Establishing a family motto is a great way to help your child understand and internalize the values that your family stands for and prioritizes.
Hard work? Honesty? Kindness? Punctuality? Generosity? What values matter most to you as a family? Since the answer can’t be “all of them,” the exercise of establishing a family motto is a great way to help your child understand and internalize the values that your family stands for and prioritizes. Here’s how to do it.
- Make a commitment to raising a child with strong moral character. Prioritize this decision for your family, and think of values as an essential part of your role (hint: many of us feel this way, but don’t give our attention and focus to supporting this development). Explicitly talk about moral character - what type of family you want to be - regularly and often. For example, “In this family, we care about other people because it matters to us that others are well cared for” or, “This family always tells the truth, even if it is hard.”

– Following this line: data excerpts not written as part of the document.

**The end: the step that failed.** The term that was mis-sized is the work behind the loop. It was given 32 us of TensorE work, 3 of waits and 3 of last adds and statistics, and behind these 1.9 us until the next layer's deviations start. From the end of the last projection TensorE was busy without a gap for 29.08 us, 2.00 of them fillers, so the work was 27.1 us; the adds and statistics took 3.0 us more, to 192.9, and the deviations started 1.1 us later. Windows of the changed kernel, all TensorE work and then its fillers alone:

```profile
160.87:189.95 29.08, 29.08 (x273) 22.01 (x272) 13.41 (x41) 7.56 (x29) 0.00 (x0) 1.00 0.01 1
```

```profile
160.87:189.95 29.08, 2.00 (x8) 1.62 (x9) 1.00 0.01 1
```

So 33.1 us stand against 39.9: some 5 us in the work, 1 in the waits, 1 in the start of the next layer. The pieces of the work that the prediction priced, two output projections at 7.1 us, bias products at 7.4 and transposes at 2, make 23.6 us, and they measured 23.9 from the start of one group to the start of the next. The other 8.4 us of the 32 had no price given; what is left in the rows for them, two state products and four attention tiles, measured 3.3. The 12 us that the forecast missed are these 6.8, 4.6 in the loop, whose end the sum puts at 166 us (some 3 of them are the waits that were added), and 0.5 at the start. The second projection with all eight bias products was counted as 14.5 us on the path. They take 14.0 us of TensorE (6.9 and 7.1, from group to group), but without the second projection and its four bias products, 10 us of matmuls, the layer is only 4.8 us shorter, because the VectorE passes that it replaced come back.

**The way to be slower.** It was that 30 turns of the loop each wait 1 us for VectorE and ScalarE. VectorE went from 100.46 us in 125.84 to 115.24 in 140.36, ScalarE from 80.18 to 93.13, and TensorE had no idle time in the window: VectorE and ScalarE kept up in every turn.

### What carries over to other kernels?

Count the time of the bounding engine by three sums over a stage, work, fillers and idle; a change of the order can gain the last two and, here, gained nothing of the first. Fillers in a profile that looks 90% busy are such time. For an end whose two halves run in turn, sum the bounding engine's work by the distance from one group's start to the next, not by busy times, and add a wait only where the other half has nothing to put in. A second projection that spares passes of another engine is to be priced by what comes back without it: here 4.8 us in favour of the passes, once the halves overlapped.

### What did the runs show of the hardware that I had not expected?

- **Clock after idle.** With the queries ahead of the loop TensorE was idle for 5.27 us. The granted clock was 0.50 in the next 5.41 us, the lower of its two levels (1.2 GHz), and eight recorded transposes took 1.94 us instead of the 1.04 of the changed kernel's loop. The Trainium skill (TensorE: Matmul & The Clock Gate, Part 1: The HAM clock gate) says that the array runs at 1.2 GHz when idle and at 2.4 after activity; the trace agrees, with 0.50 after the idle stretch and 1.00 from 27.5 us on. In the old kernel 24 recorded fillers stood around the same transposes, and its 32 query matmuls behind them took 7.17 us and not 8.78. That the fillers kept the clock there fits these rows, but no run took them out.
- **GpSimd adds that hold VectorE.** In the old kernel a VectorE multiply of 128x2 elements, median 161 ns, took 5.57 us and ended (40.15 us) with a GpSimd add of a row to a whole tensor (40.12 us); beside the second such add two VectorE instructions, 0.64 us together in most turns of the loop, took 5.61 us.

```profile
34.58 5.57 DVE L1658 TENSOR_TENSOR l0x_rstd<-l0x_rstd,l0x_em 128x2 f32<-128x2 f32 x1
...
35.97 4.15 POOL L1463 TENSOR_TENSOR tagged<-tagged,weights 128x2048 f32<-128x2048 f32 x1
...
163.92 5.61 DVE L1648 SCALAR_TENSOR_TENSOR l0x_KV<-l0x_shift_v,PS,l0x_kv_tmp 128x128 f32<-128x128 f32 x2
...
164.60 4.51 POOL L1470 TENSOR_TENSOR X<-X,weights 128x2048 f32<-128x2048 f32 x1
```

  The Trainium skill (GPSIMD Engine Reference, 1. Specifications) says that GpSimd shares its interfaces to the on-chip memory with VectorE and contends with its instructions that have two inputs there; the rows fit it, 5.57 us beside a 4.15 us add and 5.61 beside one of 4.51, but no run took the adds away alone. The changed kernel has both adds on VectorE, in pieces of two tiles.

- Take the time to identify your values and talk about them as a family. Do a value-setting exercise (try one from Michelle Borba’s book Building Moral Intelligence for help if you need it) and determine the values that matter most to you, your co-parent, and your children (depending on age). Focus on 2-3 maximum (so you can fit them in a mission statement). Announce this decision/share ideas about values in a family meeting.

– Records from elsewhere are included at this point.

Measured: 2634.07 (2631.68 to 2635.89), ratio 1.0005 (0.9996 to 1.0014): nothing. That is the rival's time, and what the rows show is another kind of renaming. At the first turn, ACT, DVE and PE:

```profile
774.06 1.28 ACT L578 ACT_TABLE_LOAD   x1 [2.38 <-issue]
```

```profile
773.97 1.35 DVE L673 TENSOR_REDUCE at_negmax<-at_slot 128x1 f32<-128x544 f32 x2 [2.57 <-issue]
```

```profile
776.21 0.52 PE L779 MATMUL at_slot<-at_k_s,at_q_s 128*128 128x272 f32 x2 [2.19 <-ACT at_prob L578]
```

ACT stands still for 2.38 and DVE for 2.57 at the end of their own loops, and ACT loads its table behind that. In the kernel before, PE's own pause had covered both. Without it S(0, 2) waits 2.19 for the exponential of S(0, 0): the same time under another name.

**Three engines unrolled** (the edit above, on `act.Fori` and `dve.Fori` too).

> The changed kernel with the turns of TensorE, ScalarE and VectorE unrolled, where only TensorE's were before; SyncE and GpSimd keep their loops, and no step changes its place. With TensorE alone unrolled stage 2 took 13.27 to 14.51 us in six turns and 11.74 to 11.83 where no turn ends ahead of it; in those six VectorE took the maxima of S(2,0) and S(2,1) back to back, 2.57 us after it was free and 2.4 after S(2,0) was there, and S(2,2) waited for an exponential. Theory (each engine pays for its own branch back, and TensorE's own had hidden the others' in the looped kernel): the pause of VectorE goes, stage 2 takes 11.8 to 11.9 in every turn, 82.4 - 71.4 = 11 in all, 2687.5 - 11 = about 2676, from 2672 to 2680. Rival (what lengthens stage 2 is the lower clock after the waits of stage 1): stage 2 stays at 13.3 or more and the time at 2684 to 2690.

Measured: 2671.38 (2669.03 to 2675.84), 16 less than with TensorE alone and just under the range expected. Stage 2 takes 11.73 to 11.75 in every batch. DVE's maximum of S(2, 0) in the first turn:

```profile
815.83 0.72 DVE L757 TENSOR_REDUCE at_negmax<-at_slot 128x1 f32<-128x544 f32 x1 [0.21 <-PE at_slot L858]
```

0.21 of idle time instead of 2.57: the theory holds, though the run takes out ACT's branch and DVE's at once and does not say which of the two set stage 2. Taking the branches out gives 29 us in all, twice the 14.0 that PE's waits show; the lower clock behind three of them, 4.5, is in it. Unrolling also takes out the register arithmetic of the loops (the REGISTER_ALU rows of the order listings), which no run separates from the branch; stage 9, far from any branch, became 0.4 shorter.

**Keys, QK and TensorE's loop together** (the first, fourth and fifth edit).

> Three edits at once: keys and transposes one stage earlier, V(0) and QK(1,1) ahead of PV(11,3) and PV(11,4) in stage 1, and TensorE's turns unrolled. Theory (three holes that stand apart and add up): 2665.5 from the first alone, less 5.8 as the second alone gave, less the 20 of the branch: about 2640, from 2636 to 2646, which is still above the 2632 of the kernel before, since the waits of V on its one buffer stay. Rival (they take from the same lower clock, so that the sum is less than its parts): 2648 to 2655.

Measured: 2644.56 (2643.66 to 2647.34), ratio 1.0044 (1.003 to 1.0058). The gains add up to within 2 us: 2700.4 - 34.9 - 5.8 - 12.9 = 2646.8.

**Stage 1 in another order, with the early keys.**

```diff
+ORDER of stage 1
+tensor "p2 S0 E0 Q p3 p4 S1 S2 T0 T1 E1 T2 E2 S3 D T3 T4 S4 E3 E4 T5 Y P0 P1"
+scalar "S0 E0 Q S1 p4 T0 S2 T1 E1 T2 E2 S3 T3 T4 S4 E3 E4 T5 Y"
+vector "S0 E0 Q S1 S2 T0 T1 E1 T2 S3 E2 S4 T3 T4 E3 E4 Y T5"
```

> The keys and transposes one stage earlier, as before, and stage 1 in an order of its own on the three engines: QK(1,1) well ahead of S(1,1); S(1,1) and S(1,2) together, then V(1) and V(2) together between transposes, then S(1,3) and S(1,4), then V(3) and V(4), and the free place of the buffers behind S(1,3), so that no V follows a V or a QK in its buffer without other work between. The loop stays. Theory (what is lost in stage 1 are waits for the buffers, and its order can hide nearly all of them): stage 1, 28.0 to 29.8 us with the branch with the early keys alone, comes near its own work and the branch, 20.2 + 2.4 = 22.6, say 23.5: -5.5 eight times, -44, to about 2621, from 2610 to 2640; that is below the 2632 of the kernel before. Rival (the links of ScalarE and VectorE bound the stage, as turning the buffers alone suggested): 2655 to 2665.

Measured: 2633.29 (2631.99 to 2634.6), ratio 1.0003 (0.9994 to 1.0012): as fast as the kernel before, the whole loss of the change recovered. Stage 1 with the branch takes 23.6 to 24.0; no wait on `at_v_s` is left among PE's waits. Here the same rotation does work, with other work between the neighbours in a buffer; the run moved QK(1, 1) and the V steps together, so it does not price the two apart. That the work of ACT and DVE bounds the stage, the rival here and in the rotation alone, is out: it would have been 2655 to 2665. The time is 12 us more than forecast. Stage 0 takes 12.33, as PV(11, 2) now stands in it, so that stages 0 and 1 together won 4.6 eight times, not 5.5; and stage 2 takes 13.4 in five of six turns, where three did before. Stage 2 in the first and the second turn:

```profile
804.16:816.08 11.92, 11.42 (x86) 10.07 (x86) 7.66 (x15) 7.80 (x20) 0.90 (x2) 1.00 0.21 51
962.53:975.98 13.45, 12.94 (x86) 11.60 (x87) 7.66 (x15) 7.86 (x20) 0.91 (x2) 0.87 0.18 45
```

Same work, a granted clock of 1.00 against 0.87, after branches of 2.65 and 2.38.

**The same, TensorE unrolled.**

- Hold a family meeting to discuss your family values. Start by asking your children, “What do you think we stand for in this family?” or, “What is most important to us in this family?” Their answers may surprise you, and will definitely help you to gain insight into what messages you’ve been promoting. For example, if they say “good grades,” you may have been hitting academic achievement too hard, or “being good” may suggest that you’ve been focused exclusively on behavior. Use this feedback to help and reset your priorities, or share with your children what your thinking is about what really matters (for example, “Grades can be important to look at, but what we really care about is that you give it your best. If you try your hardest and the grades aren’t perfect, that is OK with us, and that’s what really matters.”)
- Be an example of living with strong moral values. As with everything we will ever talk about, you are your child’s most powerful example and teacher. EVERY time. What you do means far more than what you say. Think about how you embody the values you’ve chosen (are you honest, kind, hard-working, trustworthy, generous, etc.). Try to embody your mission statement every day, and talk about your own commitment to morals and character.